▸ **What this task involves**
State the number of lines below in which the word "runs" appears. Nothing else belongs in the answer.

════════════════════

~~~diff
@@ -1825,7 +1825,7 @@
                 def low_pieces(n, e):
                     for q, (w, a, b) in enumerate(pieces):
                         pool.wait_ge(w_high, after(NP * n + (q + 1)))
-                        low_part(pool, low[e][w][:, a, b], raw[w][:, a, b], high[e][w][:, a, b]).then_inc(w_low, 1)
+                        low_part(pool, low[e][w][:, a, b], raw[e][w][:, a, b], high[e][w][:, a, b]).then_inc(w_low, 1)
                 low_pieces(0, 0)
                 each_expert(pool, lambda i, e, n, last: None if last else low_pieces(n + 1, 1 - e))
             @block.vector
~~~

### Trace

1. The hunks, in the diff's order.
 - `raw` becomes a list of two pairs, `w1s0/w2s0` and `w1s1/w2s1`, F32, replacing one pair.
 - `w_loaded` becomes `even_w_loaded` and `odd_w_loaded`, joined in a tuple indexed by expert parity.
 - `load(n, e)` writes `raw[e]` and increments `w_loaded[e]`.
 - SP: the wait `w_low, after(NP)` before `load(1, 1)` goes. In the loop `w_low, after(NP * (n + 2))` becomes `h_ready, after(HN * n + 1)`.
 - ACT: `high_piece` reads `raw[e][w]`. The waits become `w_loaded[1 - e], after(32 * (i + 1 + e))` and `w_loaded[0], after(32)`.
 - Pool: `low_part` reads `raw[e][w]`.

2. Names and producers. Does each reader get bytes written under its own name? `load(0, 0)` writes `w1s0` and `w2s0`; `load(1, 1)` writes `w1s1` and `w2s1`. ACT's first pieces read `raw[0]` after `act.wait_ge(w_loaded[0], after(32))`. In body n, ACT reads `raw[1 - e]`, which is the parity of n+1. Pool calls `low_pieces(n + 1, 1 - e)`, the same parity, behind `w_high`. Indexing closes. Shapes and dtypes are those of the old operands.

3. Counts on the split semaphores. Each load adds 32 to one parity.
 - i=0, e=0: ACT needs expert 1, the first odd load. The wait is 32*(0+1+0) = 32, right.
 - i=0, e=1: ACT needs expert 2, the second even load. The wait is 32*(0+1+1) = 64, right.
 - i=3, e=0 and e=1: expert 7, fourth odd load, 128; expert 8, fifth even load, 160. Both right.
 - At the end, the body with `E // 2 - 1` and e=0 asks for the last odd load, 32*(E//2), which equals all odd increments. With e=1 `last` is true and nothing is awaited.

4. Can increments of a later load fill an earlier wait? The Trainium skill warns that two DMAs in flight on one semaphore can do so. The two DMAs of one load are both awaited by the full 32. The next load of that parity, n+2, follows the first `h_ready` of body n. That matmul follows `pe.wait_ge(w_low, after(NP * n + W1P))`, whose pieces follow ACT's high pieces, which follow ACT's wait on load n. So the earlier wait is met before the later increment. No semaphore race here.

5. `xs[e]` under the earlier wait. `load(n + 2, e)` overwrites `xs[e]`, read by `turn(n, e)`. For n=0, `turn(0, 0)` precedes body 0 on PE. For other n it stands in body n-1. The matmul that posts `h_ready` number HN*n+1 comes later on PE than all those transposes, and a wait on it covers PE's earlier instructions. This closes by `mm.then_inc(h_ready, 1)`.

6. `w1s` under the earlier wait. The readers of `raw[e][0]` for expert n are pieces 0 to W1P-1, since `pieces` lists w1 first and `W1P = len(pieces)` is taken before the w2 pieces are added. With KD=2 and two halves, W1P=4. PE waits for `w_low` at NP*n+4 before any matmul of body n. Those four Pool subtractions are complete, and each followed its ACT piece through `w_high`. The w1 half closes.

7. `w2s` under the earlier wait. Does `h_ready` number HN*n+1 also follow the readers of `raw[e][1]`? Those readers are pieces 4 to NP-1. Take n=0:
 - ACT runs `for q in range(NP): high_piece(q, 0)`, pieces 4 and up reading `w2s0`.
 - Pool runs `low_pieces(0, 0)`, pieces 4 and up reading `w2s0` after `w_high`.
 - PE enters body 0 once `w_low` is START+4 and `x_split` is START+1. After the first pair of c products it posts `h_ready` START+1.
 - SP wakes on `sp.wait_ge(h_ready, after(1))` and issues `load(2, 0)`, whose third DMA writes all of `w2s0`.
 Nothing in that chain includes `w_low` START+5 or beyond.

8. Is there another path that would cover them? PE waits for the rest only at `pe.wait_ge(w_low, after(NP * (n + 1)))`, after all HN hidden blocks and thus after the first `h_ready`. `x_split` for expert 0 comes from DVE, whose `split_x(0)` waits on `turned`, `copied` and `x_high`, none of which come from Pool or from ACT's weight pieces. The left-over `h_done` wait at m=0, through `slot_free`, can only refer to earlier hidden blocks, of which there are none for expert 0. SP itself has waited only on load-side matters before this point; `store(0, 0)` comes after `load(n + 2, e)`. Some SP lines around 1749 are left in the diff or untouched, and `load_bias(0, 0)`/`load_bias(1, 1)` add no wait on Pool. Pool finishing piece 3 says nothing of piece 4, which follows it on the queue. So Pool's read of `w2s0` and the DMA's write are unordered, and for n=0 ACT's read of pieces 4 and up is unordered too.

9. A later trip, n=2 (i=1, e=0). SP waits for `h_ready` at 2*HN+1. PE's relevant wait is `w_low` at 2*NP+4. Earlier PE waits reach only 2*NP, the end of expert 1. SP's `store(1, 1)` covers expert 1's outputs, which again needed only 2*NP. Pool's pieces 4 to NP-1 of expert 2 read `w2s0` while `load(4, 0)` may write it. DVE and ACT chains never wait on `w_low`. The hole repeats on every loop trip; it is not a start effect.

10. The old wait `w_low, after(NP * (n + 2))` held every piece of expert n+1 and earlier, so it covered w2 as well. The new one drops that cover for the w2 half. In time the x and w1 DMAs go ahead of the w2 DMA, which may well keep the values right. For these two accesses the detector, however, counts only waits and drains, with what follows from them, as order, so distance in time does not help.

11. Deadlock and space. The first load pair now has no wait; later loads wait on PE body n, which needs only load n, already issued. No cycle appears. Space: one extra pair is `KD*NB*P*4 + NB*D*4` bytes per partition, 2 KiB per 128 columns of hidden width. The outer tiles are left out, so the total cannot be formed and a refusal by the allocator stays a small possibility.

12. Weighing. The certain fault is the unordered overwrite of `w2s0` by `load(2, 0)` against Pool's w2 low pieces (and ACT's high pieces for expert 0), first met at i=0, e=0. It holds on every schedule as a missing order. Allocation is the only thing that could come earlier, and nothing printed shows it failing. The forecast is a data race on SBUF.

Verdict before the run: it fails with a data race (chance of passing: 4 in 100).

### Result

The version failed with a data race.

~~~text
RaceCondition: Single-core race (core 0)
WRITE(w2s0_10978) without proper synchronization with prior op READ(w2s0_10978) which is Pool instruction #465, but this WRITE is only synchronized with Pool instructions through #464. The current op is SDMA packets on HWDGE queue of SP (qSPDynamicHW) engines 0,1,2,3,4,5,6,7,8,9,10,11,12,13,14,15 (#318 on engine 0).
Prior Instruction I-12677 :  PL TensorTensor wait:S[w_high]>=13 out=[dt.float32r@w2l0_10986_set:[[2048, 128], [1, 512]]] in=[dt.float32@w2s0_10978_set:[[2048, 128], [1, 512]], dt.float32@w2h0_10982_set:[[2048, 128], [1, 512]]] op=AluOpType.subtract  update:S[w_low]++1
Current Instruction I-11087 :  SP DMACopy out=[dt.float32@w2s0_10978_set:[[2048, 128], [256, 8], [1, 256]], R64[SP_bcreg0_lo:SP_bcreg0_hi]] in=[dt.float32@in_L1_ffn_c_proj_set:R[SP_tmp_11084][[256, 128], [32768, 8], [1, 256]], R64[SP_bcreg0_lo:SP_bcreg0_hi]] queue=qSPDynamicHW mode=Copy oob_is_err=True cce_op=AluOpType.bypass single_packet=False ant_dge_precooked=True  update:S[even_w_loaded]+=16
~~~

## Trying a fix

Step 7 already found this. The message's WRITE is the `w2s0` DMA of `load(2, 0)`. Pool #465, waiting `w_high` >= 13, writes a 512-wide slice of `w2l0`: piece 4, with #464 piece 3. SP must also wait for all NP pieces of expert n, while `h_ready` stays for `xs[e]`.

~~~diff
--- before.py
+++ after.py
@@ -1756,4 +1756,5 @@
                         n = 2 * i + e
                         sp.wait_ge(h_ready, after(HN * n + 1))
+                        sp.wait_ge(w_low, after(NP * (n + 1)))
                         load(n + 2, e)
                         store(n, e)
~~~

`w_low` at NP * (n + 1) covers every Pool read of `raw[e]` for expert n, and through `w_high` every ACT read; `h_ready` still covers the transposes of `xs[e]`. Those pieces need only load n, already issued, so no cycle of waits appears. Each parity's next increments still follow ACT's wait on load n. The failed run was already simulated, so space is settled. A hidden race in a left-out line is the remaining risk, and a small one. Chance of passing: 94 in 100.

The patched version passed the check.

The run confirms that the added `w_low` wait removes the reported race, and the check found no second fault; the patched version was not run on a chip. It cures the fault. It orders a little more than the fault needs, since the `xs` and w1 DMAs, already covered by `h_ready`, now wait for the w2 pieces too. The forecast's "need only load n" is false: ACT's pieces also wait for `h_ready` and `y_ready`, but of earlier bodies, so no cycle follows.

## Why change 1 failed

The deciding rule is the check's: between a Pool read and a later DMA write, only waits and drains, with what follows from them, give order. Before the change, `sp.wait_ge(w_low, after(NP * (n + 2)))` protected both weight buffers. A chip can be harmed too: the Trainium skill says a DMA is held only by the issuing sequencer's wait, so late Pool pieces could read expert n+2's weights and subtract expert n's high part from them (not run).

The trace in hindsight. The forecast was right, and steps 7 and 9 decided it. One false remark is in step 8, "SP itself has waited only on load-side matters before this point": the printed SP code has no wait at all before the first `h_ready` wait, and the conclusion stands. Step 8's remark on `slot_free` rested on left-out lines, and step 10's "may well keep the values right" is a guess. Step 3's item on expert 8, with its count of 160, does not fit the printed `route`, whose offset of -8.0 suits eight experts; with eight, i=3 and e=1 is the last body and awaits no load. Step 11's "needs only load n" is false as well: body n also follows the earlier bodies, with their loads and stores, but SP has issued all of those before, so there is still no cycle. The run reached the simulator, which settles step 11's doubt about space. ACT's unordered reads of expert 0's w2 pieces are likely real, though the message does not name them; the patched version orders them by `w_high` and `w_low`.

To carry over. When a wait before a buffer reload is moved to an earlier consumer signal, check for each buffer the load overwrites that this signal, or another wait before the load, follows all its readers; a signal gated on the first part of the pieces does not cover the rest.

════════════════════

▸ **Response area**
2